■ INSTRUCTIONS FOR THE TASK
The span to repeat in the listing below runs from the line containing "if g > NT +" to the line containing "e.tensor_copy(bass.AP(zblk_b, 64 * 128", inclusive. Repeat it exactly, and only it.

-- Opening Marker --

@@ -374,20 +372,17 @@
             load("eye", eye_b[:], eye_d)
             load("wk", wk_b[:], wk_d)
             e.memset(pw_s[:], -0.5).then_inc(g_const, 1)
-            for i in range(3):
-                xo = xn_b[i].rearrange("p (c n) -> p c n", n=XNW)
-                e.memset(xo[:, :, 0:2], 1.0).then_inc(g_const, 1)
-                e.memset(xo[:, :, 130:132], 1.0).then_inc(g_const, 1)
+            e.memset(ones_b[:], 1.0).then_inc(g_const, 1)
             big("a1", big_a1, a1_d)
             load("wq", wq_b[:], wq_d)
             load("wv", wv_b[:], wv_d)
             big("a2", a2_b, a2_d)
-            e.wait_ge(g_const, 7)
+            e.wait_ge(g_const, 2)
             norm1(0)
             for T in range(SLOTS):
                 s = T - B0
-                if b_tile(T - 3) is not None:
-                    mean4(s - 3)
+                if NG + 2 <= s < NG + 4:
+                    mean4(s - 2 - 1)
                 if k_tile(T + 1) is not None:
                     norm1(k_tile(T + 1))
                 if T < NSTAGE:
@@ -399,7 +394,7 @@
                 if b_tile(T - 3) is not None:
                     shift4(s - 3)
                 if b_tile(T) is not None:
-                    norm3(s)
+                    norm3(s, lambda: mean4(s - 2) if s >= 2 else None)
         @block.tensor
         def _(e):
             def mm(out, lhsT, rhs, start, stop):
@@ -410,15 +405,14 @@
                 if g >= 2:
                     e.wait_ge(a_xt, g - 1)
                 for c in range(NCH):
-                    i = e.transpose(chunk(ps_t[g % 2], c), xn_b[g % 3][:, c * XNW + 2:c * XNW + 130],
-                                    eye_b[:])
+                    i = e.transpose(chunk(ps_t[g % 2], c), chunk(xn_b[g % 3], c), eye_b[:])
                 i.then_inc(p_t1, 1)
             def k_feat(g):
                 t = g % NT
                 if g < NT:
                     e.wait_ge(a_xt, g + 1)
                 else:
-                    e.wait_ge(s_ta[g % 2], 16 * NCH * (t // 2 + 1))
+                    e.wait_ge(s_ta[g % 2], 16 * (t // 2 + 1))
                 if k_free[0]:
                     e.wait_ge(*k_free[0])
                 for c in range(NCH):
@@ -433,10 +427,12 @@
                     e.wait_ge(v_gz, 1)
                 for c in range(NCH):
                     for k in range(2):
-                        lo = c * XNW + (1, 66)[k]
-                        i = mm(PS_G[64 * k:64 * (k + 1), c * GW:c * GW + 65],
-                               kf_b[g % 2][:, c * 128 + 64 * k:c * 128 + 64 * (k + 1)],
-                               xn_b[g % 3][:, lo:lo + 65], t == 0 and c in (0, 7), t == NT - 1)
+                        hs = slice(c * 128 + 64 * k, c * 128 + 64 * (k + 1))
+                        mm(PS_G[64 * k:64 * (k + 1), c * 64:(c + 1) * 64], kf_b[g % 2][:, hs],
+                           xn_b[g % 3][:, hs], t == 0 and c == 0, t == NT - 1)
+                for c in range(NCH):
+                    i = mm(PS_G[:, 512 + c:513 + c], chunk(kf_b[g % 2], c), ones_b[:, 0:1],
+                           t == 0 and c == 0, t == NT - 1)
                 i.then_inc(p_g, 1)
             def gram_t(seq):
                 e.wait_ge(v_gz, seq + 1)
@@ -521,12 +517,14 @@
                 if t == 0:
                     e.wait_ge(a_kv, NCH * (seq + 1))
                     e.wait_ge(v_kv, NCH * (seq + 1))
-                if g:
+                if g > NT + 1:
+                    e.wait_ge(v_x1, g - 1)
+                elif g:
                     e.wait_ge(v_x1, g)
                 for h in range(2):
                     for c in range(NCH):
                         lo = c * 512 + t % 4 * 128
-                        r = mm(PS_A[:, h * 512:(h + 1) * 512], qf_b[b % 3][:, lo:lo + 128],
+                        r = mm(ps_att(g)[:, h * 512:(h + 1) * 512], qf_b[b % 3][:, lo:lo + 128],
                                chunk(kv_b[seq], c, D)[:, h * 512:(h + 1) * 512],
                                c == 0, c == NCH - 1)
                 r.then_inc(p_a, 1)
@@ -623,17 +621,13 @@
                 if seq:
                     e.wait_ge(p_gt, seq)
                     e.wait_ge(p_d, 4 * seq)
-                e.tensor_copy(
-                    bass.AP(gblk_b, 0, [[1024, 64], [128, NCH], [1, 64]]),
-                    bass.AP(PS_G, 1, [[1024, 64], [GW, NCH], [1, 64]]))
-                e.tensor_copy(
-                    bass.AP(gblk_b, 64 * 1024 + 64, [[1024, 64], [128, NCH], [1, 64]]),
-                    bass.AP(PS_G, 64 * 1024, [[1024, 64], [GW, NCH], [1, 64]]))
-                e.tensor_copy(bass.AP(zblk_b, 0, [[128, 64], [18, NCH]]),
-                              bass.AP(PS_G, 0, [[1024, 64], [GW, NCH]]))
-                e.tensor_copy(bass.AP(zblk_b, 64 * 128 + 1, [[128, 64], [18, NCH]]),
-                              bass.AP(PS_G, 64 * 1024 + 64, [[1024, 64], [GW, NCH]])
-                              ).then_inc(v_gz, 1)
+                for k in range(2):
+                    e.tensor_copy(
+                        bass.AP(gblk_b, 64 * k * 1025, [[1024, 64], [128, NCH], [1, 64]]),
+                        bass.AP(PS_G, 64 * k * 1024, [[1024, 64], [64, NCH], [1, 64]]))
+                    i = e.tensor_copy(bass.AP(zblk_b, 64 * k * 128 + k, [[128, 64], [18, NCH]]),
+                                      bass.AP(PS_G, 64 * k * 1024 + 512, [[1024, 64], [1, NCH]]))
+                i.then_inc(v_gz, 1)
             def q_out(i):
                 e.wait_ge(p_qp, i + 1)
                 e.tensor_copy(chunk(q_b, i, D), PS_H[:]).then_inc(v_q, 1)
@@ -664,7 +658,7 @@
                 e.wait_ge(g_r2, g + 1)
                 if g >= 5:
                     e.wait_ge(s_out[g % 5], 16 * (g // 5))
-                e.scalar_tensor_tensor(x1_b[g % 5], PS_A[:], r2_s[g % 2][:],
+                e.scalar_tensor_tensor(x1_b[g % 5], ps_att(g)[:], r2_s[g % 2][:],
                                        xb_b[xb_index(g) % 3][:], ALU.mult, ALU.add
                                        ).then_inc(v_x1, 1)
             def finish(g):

-- Closing Marker --

■ SOLVED PROBLEM
+                if g > NT + 1:
+                    e.wait_ge(v_x1, g - 1)
+                elif g:
                     e.wait_ge(v_x1, g)
                 for h in range(2):
                     for c in range(NCH):
                         lo = c * 512 + t % 4 * 128
-                        r = mm(PS_A[:, h * 512:(h + 1) * 512], qf_b[b % 3][:, lo:lo + 128],
+                        r = mm(ps_att(g)[:, h * 512:(h + 1) * 512], qf_b[b % 3][:, lo:lo + 128],
                                chunk(kv_b[seq], c, D)[:, h * 512:(h + 1) * 512],
                                c == 0, c == NCH - 1)
                 r.then_inc(p_a, 1)
@@ -623,17 +621,13 @@
                 if seq:
                     e.wait_ge(p_gt, seq)
                     e.wait_ge(p_d, 4 * seq)
-                e.tensor_copy(
-                    bass.AP(gblk_b, 0, [[1024, 64], [128, NCH], [1, 64]]),
-                    bass.AP(PS_G, 1, [[1024, 64], [GW, NCH], [1, 64]]))
-                e.tensor_copy(
-                    bass.AP(gblk_b, 64 * 1024 + 64, [[1024, 64], [128, NCH], [1, 64]]),
-                    bass.AP(PS_G, 64 * 1024, [[1024, 64], [GW, NCH], [1, 64]]))
-                e.tensor_copy(bass.AP(zblk_b, 0, [[128, 64], [18, NCH]]),
-                              bass.AP(PS_G, 0, [[1024, 64], [GW, NCH]]))
-                e.tensor_copy(bass.AP(zblk_b, 64 * 128 + 1, [[128, 64], [18, NCH]]),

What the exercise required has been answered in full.